The output shows clusters around resources and the US states that tended to access them. Some of the clusters are straight out of the data file like that for SC and WA:

['SC', 'WA']: ['/shuttle/missions/sts-73/mission-sts-73.html']

But if you look at this line:

['FL', 'MS']: ['/images/NASA-logosmall.gif', \

'/shuttle/missions/sts-73/sts-73-patch-small.gif']

It is actually made up of these two data rows from our input file:

"/shuttle/missions/sts-73/sts-73-patch-small.gif","MS"
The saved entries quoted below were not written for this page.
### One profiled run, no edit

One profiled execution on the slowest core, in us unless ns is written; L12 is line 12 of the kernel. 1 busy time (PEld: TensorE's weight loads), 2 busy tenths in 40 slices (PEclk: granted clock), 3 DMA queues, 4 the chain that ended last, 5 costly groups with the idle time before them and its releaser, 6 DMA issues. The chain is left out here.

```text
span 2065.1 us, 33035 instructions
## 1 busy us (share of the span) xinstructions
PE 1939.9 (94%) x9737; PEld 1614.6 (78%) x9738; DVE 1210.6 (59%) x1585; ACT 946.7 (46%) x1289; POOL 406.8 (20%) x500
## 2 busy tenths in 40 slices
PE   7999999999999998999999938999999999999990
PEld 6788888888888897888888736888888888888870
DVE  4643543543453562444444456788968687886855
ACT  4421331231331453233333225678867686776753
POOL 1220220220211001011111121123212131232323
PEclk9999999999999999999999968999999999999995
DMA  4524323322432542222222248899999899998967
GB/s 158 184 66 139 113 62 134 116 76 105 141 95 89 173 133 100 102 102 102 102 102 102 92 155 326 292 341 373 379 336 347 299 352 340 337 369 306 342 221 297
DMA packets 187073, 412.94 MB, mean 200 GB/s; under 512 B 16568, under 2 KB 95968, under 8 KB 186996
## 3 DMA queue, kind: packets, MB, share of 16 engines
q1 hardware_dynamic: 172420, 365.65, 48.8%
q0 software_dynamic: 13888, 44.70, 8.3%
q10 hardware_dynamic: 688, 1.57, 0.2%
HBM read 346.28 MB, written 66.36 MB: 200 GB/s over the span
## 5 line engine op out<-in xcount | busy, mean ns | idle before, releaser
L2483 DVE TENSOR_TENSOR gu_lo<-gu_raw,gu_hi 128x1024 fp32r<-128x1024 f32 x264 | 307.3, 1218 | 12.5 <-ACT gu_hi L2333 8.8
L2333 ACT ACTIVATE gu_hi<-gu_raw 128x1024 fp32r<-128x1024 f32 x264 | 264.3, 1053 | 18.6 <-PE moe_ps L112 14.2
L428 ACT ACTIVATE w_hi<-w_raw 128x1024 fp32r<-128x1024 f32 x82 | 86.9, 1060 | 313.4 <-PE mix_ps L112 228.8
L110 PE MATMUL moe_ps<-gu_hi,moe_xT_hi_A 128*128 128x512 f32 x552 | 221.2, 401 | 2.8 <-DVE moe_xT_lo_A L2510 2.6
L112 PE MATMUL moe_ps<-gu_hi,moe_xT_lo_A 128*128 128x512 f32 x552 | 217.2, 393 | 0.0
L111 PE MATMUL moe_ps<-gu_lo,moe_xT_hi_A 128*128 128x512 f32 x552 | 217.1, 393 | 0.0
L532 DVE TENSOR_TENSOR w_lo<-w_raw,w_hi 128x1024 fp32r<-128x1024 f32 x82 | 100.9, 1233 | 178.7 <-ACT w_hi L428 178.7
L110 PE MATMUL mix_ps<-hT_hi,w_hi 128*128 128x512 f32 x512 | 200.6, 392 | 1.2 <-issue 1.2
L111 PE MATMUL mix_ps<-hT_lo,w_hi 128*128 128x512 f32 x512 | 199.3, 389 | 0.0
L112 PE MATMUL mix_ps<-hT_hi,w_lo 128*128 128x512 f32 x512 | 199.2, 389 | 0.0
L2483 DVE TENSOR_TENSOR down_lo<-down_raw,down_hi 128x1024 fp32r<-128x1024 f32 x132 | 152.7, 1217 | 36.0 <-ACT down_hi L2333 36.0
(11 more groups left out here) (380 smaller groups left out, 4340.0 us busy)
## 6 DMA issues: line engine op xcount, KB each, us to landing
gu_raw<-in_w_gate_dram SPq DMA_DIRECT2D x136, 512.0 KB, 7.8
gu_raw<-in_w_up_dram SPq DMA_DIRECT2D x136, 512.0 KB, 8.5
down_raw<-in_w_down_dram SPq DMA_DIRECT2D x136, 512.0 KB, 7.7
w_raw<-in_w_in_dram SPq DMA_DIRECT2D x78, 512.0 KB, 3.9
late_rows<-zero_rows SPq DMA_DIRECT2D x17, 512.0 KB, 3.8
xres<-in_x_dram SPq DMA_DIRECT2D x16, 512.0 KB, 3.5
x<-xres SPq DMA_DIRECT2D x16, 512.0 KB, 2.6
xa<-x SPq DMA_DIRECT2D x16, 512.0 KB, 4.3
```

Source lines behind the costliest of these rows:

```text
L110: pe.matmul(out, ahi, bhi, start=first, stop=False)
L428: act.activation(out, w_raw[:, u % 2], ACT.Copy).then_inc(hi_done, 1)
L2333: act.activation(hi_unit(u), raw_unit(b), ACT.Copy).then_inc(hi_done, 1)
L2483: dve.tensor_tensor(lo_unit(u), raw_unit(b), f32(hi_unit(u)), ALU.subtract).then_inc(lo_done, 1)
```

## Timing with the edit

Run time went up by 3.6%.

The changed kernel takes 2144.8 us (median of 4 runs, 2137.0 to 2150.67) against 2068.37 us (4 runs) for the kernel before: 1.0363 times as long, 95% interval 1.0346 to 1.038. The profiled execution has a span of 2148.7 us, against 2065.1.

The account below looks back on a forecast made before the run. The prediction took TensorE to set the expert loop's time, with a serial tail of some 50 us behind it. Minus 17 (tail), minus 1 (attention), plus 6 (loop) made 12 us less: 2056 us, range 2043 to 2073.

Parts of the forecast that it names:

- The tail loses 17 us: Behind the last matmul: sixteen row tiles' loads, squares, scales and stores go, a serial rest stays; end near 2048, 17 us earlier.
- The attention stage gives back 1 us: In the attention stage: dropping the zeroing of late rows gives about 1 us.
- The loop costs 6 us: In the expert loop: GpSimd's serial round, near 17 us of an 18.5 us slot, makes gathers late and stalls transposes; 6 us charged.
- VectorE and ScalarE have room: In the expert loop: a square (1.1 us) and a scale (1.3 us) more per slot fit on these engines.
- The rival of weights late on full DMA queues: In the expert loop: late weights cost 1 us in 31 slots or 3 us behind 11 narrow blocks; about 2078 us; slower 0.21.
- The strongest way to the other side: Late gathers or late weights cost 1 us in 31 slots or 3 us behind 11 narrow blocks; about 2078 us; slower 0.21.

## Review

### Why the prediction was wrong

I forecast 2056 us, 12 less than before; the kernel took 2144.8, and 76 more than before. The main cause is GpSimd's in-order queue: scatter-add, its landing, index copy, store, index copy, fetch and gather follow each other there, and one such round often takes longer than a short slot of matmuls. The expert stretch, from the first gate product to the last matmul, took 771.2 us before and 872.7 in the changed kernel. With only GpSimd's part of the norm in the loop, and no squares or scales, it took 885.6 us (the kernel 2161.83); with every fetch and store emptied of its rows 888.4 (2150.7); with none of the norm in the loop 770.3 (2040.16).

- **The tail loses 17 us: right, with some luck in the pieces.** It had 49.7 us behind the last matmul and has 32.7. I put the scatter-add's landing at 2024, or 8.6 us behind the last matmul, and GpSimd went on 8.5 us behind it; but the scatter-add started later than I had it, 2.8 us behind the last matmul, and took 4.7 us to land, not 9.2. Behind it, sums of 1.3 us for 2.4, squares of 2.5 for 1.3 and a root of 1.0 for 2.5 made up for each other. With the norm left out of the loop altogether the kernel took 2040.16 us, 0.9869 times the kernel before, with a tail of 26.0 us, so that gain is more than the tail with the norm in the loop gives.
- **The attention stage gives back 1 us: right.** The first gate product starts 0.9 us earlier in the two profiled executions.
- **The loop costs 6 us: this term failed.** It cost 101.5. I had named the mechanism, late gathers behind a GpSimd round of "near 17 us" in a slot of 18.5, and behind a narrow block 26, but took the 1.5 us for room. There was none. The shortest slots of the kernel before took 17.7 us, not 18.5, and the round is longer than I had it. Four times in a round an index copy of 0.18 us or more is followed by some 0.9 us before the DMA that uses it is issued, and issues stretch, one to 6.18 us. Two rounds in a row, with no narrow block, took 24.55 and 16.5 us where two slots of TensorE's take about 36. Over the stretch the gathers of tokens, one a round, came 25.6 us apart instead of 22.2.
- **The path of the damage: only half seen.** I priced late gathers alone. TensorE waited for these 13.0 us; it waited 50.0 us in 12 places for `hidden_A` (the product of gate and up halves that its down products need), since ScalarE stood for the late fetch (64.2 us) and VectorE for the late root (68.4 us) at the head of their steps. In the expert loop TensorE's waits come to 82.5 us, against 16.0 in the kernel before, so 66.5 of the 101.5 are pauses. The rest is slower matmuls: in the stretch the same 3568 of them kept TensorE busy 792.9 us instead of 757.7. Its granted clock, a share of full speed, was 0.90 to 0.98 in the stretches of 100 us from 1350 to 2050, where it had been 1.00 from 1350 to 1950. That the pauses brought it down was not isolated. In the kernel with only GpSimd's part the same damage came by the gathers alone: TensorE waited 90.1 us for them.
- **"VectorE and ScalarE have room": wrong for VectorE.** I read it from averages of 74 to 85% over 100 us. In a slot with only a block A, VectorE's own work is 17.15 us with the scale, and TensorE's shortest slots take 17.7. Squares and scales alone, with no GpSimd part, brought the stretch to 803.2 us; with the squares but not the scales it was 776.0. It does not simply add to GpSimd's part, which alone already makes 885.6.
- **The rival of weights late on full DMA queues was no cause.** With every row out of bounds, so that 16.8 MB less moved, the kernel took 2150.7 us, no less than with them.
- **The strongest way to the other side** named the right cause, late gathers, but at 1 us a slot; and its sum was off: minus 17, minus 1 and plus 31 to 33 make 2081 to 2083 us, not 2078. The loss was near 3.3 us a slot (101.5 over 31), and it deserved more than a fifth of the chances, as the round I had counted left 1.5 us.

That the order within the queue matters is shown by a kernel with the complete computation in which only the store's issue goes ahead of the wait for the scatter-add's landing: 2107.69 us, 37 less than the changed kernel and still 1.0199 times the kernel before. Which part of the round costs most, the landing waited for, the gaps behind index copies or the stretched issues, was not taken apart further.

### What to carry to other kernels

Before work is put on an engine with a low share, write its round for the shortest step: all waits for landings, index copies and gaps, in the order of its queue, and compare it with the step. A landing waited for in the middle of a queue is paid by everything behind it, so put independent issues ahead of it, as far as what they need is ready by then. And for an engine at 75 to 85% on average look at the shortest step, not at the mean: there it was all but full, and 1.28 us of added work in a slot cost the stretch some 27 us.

"/images/NASA-logosmall.gif","MS,FL"

The results are not perfect. You can see that another FL from our input file appears in this output line:

['SC', 'FL', 'MA', 'AL']: ['/shuttle/countdown/']

Recall that k-Means uses local minima to determine when it has converged. This can cause poor clusters to be formed, which can cause the results to be suboptimal. The bisecting k-Means algorithm is an extension on k-Means that aims to deal with poor cluster creation. The hierarchical clustering is yet another algorithm that can help overcome poor convergence.

What About Java?

The Mahout Java library implements many popular machine learning algorithms with an eye toward running on Hadoop. You can download the source package, build it, and run prepackaged examples. Running Mahout in EMR is also possible, with a bit of work.

What’s Next?

This chapter showed the basics of how you can use EMR to run machine learning algorithms. Something worth noting is that not all data sets are amenable to running on Hadoop, especially if splitting up the data set at map time will introduce inconsistencies in the final results. This is also true of machine learning algorithms—not all of them play nicely with the MapReduce paradigm.

For the curious-minded folks, here are three easy steps to becoming a machine learning expert:

§ Learn all you can about different machine learning algorithms, including the math behind them.

§ Experiment with sample code so you can take theory and turn it into practice.

§ Once you are familiar with machine learning, you can start thinking about your particular domain and how you can apply these algorithms to your data.